I was a semi-normal man. Then I drank drano. It expressed my neanderthal genes. Now I have an IQ greater than anyone else in the world. I am smarter and stronger than anyone else. My bones are titanium. I think faster than anyone on the planet. You are all weaker and stupider than me. You wish that you could understand my genius.

My game is perfect. I have made the perfect game… Your weak minds can not comprehend what I have accomplished.

Oh wait. Simple issues are causing errors.

Nevermind! They are fixed in 120 minutes.

Wait more issues.

I am a superman. I will get a Whopper then I will fix them.

Had a Whopper, now I must sleep.

You are all trolls and idiot sapiens. Fuck you.

My son has reviewed the game. And he is not me.

The silly thing is, all humans have some neanderthal DNA in them. Sure, some more than others. But what a weird notion, to think having slightly more makes you better in some way.

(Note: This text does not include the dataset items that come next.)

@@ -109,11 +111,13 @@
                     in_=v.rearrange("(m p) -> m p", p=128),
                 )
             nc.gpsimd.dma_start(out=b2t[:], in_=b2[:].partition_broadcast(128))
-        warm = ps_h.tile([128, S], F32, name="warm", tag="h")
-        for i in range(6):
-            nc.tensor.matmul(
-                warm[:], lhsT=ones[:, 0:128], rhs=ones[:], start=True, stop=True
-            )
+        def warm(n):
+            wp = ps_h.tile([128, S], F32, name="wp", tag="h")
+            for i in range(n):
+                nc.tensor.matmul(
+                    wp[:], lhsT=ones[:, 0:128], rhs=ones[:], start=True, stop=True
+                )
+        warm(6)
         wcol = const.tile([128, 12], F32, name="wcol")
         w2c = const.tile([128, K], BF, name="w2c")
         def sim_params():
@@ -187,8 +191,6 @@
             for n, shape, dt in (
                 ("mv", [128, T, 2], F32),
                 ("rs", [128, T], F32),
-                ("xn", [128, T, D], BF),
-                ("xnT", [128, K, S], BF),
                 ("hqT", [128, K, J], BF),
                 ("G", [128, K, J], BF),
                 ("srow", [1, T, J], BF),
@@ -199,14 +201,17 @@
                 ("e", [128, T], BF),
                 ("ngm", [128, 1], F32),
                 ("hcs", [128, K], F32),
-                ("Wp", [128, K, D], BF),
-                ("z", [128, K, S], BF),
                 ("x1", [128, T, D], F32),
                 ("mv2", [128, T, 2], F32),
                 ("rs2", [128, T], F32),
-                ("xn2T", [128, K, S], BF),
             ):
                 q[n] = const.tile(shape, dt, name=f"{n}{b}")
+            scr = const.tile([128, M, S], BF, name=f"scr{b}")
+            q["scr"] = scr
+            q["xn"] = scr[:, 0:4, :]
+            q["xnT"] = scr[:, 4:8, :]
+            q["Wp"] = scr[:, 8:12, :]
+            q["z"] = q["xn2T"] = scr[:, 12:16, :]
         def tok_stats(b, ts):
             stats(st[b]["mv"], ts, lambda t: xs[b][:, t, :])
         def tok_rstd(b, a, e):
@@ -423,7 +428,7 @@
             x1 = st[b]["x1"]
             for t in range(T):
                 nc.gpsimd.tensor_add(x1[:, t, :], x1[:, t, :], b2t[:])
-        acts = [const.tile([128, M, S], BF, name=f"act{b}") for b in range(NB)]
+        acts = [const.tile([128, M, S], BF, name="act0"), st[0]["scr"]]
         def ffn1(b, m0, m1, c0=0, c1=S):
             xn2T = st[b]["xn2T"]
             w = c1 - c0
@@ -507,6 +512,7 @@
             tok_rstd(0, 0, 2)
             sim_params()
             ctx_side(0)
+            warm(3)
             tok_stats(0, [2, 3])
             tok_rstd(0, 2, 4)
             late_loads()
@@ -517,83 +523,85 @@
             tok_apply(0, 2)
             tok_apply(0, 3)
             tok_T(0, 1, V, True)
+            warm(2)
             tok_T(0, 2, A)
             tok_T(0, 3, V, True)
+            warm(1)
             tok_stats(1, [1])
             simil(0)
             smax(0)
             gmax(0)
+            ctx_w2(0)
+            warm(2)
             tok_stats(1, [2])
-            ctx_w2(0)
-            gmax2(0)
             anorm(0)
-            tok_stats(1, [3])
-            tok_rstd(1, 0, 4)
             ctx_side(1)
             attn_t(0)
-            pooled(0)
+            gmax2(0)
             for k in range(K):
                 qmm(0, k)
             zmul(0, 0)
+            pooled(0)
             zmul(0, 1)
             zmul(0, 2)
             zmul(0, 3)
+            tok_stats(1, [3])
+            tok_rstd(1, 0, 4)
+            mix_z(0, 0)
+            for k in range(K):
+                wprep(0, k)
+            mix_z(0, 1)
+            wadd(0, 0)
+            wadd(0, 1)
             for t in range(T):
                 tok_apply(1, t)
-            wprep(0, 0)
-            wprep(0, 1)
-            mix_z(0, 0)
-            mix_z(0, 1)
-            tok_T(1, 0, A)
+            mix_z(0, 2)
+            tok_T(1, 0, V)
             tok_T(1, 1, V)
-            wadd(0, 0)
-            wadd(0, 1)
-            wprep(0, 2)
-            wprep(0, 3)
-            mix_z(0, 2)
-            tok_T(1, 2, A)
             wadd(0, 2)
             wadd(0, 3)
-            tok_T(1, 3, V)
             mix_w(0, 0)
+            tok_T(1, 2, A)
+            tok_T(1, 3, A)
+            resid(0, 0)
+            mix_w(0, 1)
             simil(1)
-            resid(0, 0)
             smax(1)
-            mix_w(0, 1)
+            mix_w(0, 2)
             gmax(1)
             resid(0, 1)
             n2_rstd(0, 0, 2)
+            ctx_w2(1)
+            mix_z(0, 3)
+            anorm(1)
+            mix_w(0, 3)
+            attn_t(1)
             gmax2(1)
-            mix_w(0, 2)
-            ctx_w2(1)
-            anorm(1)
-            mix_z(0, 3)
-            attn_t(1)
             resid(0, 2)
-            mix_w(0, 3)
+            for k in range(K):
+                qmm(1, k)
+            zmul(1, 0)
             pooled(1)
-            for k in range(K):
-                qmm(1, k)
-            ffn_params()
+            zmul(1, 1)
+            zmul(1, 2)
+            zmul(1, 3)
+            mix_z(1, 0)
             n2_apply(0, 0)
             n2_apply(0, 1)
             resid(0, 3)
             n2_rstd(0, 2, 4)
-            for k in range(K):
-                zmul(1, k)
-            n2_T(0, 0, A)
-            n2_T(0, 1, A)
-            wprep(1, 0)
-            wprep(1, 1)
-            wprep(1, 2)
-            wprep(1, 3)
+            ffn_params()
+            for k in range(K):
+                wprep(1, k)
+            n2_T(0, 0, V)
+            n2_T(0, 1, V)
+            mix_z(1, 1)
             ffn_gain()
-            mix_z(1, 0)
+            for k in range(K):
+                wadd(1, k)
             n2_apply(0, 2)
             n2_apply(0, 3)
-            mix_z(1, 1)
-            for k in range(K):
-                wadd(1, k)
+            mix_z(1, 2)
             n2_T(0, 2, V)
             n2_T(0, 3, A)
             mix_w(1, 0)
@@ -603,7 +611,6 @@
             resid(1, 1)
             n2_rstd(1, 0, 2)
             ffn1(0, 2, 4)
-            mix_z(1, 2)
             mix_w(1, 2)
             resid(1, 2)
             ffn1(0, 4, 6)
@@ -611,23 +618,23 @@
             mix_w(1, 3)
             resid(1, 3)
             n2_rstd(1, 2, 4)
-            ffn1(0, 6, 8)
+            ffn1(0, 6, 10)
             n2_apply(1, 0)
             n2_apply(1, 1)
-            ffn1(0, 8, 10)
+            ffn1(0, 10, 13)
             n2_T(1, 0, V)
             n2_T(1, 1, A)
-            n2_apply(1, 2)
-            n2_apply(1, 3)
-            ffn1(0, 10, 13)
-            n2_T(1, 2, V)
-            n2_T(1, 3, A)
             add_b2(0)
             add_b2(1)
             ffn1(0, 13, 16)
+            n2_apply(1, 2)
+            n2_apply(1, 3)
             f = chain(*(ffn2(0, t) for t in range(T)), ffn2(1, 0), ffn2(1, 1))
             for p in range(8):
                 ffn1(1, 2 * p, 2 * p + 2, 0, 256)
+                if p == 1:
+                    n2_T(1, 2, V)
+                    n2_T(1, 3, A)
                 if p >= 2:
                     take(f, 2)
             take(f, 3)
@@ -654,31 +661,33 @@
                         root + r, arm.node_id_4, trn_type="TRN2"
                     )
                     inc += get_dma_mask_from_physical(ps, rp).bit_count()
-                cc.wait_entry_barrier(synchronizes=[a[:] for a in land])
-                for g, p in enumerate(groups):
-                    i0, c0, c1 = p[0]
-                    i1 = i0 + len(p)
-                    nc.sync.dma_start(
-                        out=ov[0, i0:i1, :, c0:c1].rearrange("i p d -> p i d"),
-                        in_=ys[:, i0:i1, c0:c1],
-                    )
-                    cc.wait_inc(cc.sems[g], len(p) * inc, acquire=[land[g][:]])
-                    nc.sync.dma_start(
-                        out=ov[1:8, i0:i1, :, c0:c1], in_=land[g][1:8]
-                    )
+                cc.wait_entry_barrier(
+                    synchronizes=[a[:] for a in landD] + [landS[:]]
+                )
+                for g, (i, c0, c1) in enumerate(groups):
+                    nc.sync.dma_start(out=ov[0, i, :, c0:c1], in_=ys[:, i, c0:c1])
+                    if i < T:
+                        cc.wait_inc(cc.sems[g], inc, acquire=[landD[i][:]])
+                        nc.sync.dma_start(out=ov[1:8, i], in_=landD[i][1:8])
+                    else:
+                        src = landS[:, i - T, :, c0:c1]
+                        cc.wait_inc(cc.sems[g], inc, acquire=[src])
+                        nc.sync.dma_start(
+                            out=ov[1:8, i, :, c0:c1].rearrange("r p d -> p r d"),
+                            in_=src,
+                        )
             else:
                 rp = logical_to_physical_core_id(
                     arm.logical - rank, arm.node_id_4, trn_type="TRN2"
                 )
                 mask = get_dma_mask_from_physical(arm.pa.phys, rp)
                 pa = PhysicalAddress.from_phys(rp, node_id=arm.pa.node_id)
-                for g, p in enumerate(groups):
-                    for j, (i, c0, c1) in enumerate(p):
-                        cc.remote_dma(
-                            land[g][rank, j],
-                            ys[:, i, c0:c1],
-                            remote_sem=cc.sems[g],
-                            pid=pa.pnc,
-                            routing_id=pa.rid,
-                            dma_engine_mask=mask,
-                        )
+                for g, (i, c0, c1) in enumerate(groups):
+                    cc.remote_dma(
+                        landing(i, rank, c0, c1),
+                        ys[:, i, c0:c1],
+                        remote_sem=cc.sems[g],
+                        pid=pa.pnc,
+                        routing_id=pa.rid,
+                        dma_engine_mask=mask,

This. Time is the one thing you can not ever get more of. Anything that wastes my time, I hate.

@RichVR Wait who wrote all that? You or Cleve? I cannot tell.
And BTW, I think Cleve has put more work into this game in the past three days than he had in the previous 15 years. At least we know he’s actually doing something now. How long he can keep it up is another matter.

Re: Save anywhere: What would be wrong with a game accommodating both camps with a check-box option before you start the game?

  • Save Anywhere
  • Hard-ass Mode

That way, if you think you might be tempted by saving anywhere, and you don’t want to be tempted, you just click Hard-ass Mode and forge ahead. No changing your mind either, unless you want to start a new game. Problem solved.

In fact, haven’t there already been games that did a version of this? Where your difficulty selection at the beginning determined how many saves you got per mission? I know I’ve played one or two games like that, but damned if I can recall them now.

So just for the record a “whopper” is what you get from burger king? Should you want that I guess. Or is it some self-flagellation thing I just don’t understand?